Fixed Income Indices Take the Stage as Appetite for Credit-Focused Passive Strategies Grows

There is healthy demand among global investors for reliable and transparent indices and benchmarks to gauge sector-level and overall market performance. This demand coincides with investors seeking out cost-efficient investment strategies and shifting their asset allocations to lower-cost passive or index-based products, such as exchange-traded funds (ETFs), from actively managed funds.

In India alone, passive investment strategies have been steadily increasing, with ETF assets crossing the USD 20 billion mark as of September 2019.[1] The Indian government has played a critical role in the growth of these passive strategies. For example, the Employee’s Provident Fund Organization’s (EPFO) equity ETF allocations and the Department of Investment and Public Asset Management’s (DIPAM) ETF usage in their disinvestment program have helped lead the way for growth in the Indian market.
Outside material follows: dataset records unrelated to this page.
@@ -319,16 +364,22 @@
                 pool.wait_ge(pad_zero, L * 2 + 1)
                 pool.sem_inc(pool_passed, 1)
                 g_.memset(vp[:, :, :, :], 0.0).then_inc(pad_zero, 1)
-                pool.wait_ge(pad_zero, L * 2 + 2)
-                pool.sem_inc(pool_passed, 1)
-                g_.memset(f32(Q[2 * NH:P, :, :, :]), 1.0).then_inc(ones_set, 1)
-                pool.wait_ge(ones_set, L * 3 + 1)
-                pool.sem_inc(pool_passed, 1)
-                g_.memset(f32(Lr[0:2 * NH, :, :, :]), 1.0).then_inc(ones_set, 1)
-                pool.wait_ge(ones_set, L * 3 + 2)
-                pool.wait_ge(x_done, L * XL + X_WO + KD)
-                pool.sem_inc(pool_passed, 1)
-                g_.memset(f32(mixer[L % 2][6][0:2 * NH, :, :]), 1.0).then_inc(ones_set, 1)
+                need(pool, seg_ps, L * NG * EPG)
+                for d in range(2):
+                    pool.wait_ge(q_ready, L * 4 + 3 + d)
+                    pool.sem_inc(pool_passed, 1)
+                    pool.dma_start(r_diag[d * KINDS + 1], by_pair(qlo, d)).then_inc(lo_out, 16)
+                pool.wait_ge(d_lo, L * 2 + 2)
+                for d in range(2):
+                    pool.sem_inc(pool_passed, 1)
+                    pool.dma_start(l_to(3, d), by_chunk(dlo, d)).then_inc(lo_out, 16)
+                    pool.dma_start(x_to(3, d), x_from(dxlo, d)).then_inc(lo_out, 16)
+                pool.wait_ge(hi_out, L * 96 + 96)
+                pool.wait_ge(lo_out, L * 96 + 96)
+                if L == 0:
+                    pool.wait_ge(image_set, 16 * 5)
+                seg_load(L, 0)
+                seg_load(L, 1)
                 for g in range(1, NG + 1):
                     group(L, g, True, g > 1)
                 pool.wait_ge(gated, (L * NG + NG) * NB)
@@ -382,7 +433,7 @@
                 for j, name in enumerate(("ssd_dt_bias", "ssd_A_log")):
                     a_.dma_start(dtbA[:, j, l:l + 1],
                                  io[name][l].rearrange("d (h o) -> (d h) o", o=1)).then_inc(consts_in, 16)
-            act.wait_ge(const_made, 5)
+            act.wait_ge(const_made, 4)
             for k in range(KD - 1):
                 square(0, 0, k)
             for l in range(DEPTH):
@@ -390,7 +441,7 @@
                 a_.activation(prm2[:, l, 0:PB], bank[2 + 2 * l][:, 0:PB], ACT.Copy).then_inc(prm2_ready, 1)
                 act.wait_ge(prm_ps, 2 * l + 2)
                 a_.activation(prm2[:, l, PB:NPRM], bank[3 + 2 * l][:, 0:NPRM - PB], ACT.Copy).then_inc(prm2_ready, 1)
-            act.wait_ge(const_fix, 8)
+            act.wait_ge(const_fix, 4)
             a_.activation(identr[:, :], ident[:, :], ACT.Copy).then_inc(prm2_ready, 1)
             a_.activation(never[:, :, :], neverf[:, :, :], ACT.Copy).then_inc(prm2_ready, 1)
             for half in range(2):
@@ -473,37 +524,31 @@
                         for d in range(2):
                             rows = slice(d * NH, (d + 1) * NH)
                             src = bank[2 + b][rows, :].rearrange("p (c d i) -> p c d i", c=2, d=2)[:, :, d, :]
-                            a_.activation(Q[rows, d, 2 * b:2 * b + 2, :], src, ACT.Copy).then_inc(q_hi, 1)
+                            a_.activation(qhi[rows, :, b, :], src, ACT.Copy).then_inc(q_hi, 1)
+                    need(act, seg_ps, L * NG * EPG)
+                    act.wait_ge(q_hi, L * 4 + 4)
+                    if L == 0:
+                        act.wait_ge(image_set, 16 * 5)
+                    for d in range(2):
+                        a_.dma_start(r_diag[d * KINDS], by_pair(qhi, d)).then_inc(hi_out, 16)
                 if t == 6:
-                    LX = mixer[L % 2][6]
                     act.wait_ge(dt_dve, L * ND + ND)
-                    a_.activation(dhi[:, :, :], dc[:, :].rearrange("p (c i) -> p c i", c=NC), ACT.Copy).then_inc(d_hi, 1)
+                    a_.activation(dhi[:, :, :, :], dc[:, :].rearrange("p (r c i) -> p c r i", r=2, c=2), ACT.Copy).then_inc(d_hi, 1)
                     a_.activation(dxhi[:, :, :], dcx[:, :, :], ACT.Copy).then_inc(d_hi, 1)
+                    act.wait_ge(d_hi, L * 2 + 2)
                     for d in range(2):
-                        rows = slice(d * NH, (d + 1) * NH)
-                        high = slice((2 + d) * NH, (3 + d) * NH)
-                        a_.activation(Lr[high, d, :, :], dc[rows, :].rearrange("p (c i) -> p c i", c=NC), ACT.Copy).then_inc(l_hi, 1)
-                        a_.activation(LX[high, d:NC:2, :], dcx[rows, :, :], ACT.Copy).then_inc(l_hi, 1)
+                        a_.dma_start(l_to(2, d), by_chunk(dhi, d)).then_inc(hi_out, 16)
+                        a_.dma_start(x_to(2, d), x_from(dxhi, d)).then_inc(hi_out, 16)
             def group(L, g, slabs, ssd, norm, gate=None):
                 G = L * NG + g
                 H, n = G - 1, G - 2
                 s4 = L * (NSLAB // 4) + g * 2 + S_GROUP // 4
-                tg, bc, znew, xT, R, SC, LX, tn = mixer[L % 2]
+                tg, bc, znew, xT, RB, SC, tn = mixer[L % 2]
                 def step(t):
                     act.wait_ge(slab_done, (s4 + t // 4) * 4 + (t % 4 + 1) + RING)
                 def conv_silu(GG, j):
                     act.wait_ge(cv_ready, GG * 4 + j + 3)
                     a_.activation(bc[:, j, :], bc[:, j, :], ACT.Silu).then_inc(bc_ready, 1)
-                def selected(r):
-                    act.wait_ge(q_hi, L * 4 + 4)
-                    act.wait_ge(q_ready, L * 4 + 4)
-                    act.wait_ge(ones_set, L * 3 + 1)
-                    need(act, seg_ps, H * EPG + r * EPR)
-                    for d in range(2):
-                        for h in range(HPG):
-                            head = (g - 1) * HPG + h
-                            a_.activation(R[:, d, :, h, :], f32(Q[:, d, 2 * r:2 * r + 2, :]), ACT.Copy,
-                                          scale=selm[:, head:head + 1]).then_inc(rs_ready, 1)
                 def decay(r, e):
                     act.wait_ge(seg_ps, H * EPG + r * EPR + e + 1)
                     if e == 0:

Globally, the growing interest in passive strategies spans different asset classes, including equities, fixed income, and commodities. In addition to the cost effectiveness, investors tend to be attracted to passive strategies because of the performance records of vehicles such as ETFs, which by design closely mirror the risk/return profiles of their respective indices and benchmarks.

For nearly two decades, S&P Dow Jones Indices has been tracking the performance of actively managed funds against their benchmarks in key markets such as India. Although the results vary, certain trends emerge over time, such as actively managed funds underperforming their benchmarks over short-and long-term periods.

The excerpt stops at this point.